O público conhece grande parte das músicas e vibra intensamente com este ensemble peculiar. Marco Duarte é um guitarrista prodigioso que dá corpo (e mais alma) aos instrumentais criados por David Bruno. António Bandeiras é o DJ (mas sobretudo performer) que só faria sentido num projecto como este. E David e Miguel vão falando entre as músicas, comentando os temas, apelando ao público para gritar “Gondomar” ou “Marquito”. David quebra com frequência a quarta parede, Miguel raramente sai de personagem.

Os temas mais intensos foram, claro, “Interveniente Acidental”, “Sónia” e “Inatel” — estes dois últimos que foram interpretados novamente no encore, com um David Bruno a percorrer a plateia do Teatro Tivoli BBVA a incentivar o público a cantar a letra desse hino à grande instituição que é o Instituto Nacional para o Aproveitamento dos Tempos Livres.

É incrível como um disco romântico e foleiro (de forma intencional e auto-consciente) consegue ter esta aceitação junto de um público tão vasto e diverso. Um projecto de dois artistas que vieram do hip hop mas para quem o horizonte não tem limites. Viva Portugal, viva David e Miguel, que existam durante muitos anos.

– Ricardo Farinha


[Priya Ragu] Cinema São Jorge (Sala Manoel de Oliveira)

Quem se encontrasse no Cinema S. Jorge desconhecendo o trabalho de Priya Ragu e o deduzisse através do ponto de partida dado pela guitarrista da sua backing band, sentir-se-ia, no mínimo, surpreendido: um solo pequeno mas feroz, com um nível de distorção digno de uma banda de heavy metal de arena dos anos 80/90. Porém, assim que esta guitarrista cessa este momento, entrou em cena um ritmo sul-asiático, condizente com as raízes de Ragu, sustentando o r&b e hip hop que guia todo o trabalho da artista em questão.
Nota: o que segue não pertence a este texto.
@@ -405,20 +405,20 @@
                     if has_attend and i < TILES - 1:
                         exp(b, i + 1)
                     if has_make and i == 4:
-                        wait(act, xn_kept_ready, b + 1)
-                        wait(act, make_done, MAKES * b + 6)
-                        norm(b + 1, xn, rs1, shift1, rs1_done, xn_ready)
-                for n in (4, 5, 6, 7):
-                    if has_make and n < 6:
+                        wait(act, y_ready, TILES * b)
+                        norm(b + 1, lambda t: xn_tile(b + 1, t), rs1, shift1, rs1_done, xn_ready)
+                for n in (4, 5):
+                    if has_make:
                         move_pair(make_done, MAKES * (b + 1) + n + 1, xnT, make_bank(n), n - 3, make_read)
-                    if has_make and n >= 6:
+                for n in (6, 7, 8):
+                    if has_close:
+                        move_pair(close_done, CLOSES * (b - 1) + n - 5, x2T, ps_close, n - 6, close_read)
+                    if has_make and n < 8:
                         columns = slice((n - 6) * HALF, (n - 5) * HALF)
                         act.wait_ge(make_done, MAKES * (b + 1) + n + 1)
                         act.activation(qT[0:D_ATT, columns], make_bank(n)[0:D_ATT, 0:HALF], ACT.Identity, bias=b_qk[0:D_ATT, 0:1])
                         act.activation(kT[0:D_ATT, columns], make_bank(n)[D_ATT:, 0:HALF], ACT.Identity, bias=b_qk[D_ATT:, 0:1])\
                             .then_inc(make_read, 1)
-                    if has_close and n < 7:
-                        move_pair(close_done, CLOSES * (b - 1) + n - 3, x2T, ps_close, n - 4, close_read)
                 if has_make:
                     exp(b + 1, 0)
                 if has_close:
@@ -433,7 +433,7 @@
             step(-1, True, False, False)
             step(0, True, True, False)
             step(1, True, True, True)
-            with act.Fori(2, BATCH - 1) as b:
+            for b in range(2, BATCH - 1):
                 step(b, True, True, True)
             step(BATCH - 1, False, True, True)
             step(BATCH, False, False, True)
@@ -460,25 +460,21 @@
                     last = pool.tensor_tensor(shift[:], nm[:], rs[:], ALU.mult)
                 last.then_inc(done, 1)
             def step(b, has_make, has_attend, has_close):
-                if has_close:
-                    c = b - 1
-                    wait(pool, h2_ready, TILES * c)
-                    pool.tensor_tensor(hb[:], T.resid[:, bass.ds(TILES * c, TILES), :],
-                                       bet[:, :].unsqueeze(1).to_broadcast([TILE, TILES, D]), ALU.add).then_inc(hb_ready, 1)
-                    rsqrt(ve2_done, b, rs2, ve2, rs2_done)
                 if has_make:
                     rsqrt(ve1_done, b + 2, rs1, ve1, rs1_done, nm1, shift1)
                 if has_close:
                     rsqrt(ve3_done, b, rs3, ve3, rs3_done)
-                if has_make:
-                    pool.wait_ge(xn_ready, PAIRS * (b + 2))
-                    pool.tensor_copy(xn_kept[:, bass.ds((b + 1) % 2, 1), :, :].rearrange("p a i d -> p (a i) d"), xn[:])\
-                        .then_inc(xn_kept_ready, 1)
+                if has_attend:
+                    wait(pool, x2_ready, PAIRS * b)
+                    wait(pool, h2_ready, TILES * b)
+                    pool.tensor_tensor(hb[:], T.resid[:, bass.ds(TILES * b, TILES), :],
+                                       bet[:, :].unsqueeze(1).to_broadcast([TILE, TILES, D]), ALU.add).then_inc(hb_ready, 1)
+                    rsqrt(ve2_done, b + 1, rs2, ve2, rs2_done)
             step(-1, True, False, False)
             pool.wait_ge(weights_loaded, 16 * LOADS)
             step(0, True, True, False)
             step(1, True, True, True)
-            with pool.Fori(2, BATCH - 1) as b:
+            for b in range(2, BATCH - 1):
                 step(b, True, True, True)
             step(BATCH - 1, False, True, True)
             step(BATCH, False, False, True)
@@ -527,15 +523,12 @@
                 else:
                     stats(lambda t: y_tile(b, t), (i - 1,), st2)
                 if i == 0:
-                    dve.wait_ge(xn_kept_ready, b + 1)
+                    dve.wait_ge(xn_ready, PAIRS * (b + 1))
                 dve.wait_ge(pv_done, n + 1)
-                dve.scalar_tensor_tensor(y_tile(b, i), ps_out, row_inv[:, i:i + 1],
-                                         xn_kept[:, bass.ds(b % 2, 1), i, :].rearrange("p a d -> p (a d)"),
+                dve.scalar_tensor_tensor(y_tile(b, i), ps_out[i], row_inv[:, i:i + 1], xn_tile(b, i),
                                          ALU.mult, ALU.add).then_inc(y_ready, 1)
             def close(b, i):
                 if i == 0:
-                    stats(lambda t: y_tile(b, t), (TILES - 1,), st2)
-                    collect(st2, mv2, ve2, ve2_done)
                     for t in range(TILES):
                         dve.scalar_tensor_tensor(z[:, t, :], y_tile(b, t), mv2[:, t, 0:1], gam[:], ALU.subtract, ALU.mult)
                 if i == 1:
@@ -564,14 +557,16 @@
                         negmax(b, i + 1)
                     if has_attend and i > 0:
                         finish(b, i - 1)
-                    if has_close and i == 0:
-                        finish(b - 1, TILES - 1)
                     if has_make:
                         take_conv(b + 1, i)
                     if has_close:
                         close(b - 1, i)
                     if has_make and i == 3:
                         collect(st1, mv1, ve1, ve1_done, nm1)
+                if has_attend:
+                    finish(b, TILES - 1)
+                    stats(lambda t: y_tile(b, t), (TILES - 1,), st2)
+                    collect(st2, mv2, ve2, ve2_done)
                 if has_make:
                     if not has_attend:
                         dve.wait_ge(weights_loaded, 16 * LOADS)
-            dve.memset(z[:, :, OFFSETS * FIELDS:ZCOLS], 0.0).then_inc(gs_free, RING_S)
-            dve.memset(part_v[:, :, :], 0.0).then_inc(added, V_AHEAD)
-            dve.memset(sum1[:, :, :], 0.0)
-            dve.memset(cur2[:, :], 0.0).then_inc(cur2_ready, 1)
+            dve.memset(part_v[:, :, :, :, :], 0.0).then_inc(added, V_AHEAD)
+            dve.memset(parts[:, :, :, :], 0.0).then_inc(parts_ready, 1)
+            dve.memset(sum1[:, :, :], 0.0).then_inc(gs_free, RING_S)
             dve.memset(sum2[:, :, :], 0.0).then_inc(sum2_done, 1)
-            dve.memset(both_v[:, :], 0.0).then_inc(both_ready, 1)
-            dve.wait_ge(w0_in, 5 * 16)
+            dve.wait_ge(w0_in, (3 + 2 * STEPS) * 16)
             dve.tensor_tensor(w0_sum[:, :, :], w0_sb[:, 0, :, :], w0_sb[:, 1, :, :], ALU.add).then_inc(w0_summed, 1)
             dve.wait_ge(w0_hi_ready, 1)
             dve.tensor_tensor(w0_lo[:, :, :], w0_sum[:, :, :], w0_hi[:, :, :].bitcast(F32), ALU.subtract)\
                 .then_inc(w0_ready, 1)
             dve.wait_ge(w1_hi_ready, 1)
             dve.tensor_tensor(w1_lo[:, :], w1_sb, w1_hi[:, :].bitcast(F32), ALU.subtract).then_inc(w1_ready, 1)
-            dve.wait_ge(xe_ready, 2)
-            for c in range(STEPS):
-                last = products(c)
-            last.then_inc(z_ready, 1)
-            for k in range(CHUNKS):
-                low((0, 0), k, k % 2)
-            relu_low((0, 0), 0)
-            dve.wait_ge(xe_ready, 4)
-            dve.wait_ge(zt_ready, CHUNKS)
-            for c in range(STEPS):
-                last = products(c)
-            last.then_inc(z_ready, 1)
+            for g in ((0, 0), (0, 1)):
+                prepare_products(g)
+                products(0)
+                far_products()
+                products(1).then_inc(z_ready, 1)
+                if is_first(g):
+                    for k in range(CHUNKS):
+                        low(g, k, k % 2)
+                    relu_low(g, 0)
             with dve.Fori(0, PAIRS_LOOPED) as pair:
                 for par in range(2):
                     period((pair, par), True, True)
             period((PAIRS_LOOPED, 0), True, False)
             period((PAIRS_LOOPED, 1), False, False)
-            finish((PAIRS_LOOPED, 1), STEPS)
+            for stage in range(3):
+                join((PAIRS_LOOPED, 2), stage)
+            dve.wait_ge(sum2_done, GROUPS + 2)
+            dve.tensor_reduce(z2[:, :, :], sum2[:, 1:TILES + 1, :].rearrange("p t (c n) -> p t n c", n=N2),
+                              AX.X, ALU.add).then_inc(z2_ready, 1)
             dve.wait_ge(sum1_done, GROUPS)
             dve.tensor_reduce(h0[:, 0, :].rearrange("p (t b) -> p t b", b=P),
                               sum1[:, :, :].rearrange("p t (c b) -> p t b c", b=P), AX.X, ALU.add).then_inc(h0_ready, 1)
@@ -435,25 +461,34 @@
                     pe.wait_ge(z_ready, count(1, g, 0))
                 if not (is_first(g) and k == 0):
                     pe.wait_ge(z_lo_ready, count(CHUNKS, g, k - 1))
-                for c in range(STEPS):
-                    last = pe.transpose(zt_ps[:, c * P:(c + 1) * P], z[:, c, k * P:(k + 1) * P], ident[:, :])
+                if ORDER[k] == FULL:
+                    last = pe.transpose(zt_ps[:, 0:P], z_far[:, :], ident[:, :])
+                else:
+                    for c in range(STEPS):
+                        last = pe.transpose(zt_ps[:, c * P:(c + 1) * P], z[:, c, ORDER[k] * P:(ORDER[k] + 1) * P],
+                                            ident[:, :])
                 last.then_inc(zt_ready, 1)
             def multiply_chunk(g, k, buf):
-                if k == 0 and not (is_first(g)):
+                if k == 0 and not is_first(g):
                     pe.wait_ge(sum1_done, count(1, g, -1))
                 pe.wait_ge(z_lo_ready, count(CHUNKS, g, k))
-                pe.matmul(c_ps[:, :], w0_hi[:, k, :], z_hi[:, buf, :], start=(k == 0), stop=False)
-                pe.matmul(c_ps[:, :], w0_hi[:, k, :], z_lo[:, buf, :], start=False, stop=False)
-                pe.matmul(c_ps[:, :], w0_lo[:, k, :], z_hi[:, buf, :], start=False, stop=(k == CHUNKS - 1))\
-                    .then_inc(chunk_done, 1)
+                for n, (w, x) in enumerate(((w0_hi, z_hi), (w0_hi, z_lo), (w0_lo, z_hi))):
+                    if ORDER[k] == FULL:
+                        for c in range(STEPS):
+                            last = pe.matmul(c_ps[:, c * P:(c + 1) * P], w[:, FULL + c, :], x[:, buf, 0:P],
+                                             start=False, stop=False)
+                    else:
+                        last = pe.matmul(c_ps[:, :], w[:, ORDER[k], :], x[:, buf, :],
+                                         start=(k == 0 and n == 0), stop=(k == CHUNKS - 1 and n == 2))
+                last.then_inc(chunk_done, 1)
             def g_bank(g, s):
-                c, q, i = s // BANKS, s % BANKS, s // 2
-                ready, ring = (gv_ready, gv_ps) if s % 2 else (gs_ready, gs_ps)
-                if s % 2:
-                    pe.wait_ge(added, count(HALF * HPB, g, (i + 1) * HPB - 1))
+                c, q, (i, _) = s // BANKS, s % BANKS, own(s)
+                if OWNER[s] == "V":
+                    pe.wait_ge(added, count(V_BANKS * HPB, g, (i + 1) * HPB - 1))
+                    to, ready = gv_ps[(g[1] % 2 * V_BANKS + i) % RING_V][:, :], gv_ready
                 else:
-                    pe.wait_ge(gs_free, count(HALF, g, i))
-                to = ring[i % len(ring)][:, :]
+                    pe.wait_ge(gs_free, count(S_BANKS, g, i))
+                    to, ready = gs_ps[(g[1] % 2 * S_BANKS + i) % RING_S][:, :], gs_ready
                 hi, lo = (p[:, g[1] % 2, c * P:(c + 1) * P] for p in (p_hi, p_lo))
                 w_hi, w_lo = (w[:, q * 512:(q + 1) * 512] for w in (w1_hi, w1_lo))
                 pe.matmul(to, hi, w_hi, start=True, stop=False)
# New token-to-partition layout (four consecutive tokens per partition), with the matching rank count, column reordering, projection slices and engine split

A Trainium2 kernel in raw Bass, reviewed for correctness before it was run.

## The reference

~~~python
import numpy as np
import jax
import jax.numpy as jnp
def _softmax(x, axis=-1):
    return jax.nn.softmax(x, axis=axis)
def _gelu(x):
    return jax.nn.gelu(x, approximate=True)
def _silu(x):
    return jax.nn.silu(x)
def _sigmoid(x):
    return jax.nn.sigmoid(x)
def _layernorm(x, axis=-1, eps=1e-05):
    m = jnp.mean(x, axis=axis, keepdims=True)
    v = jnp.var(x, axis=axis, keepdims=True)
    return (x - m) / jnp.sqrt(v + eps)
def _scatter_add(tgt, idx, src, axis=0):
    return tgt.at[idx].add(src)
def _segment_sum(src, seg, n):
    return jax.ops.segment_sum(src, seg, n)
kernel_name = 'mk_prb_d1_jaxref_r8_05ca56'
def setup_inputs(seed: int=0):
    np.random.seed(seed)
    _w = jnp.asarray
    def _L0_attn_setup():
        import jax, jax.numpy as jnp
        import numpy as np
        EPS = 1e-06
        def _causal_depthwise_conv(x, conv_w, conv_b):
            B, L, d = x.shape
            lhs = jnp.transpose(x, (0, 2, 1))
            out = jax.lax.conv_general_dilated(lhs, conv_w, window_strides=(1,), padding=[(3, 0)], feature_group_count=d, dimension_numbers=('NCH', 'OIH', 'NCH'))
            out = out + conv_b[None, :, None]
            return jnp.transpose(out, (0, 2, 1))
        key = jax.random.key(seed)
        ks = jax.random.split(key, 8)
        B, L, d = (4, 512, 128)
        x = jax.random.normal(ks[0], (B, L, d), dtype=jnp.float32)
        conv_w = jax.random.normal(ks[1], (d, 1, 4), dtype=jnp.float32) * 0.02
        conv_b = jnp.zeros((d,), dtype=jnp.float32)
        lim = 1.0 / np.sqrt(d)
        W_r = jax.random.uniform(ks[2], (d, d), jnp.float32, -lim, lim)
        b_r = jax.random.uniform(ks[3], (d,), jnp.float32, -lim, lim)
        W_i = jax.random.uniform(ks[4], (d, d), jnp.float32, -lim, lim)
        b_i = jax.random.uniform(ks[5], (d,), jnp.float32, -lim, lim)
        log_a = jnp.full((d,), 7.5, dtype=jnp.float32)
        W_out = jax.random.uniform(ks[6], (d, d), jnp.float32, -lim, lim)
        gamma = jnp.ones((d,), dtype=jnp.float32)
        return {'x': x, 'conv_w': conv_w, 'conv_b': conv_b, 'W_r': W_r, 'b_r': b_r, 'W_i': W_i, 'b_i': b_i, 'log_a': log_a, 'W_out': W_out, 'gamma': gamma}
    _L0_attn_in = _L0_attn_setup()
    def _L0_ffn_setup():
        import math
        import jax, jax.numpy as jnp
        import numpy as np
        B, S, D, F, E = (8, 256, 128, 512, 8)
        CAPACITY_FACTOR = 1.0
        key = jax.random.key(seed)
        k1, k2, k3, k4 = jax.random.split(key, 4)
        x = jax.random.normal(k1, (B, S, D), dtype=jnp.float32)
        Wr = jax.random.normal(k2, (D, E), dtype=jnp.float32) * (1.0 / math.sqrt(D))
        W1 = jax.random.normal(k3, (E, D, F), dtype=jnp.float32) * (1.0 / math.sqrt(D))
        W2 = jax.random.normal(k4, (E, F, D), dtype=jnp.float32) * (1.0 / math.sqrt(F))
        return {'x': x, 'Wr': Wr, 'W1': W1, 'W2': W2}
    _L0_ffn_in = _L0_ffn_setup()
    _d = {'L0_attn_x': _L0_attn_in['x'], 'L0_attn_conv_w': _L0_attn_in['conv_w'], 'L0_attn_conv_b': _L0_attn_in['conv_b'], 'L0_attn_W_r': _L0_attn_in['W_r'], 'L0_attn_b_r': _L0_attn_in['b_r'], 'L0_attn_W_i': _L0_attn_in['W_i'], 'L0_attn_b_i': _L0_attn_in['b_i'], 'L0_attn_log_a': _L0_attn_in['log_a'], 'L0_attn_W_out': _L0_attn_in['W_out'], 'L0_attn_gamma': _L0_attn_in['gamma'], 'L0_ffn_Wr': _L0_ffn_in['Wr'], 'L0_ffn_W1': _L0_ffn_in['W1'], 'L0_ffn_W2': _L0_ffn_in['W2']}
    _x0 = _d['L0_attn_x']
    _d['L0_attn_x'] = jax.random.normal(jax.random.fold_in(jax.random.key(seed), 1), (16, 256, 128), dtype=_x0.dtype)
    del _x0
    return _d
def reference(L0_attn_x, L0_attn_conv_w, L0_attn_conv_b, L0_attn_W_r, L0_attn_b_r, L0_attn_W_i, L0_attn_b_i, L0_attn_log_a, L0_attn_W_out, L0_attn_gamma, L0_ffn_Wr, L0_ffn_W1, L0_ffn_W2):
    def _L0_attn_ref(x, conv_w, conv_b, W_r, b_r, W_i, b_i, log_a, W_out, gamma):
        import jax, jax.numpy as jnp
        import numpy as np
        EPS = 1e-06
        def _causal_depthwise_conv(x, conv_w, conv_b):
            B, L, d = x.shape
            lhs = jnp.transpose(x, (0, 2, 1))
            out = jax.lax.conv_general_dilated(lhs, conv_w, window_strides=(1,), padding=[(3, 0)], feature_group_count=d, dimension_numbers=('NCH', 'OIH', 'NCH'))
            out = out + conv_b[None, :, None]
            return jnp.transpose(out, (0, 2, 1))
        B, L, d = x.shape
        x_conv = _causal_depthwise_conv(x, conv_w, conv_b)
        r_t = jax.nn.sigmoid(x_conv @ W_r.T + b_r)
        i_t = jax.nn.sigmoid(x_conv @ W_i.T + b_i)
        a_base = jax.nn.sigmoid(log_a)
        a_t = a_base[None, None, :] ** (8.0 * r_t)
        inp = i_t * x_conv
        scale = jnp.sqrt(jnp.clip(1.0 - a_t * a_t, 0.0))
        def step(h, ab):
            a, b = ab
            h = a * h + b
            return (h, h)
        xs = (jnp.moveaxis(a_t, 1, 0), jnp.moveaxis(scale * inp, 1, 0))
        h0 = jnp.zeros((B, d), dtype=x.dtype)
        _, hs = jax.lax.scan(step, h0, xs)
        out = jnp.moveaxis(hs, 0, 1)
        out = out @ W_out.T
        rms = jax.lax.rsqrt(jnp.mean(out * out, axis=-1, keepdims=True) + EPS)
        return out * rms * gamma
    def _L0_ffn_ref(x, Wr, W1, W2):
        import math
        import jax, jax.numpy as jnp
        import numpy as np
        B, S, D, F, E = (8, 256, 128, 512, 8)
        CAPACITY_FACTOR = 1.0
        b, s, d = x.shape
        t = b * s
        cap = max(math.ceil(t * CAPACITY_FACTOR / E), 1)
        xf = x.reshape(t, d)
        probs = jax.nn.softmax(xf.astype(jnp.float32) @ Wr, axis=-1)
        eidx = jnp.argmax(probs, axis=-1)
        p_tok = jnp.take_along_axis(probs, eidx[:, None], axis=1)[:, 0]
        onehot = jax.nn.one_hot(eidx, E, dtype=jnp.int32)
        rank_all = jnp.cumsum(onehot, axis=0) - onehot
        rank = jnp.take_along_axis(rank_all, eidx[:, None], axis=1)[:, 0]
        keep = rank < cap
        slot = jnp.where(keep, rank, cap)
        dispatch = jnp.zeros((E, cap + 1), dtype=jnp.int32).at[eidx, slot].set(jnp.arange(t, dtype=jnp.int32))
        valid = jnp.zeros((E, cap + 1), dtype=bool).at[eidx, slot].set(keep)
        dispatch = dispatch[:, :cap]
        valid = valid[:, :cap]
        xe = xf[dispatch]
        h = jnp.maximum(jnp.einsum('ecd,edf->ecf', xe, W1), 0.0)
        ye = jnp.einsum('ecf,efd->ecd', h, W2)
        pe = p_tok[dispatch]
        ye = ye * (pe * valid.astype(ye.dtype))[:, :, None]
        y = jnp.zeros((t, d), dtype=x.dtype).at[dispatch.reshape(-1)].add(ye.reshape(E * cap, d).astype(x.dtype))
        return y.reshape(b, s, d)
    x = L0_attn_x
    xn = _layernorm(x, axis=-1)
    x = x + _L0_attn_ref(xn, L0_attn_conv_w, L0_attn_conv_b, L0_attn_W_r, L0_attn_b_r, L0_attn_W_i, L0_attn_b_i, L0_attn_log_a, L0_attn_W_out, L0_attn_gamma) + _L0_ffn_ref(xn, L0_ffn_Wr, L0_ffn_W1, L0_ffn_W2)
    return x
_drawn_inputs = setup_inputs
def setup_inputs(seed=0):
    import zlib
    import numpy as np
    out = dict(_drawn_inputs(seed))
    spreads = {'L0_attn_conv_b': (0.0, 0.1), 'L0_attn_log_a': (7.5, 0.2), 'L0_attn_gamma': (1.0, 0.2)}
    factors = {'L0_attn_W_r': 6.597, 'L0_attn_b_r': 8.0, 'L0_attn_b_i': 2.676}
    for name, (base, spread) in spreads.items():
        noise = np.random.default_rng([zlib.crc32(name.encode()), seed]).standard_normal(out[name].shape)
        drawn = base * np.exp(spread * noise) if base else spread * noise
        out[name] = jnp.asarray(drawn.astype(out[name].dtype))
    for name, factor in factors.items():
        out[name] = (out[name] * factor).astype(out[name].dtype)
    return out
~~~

Para além da devida guitarrista, Ragu estava ainda acompanhada por dois teclistas (uma assegurando os coros e o outro os samples e alguns momentos de MCing) e um baterista, e não poderia haver melhor combo a assisti-la; o seu trabalho em conjunto deixou claro que esta banda faz hip hop de um modo simultaneamente firme e groovado. Ao mesmo tempo, a entrega vocal de Ragu é inegavelmente pujante, seja no flow das suas rimas ou na sua voz soulful quando cantada, e a postura humilde que reflectiu em palco não diminuiu essa entrega de maneira alguma – na verdade, só enaltece a artista, culminando num momento em que referenciou The Roots ou Stevie Wonder (fazendo inclusive uma adaptação de “Love’s In Need Of Love Today”) enquanto lendas.

Ao chegar ao fim, a artista pediu ao público (já bastante entusiástico com a actuação) para se levantar, e ninguém resistiu a um pé de dança durante as duas últimas músicas, retornando a uma aragem mais sul-asiática com que o concerto iniciou. Para alegria do público, foi dado um encore com um tema que retém a mesma ginga com que saíram do palco, mas desta vez dentro de uma batida mais dancehall, e a plateia respondeu com um aplauso da mesma forma veemente com que Priya Ragu e a sua banda decidiram dar a actuação como terminada.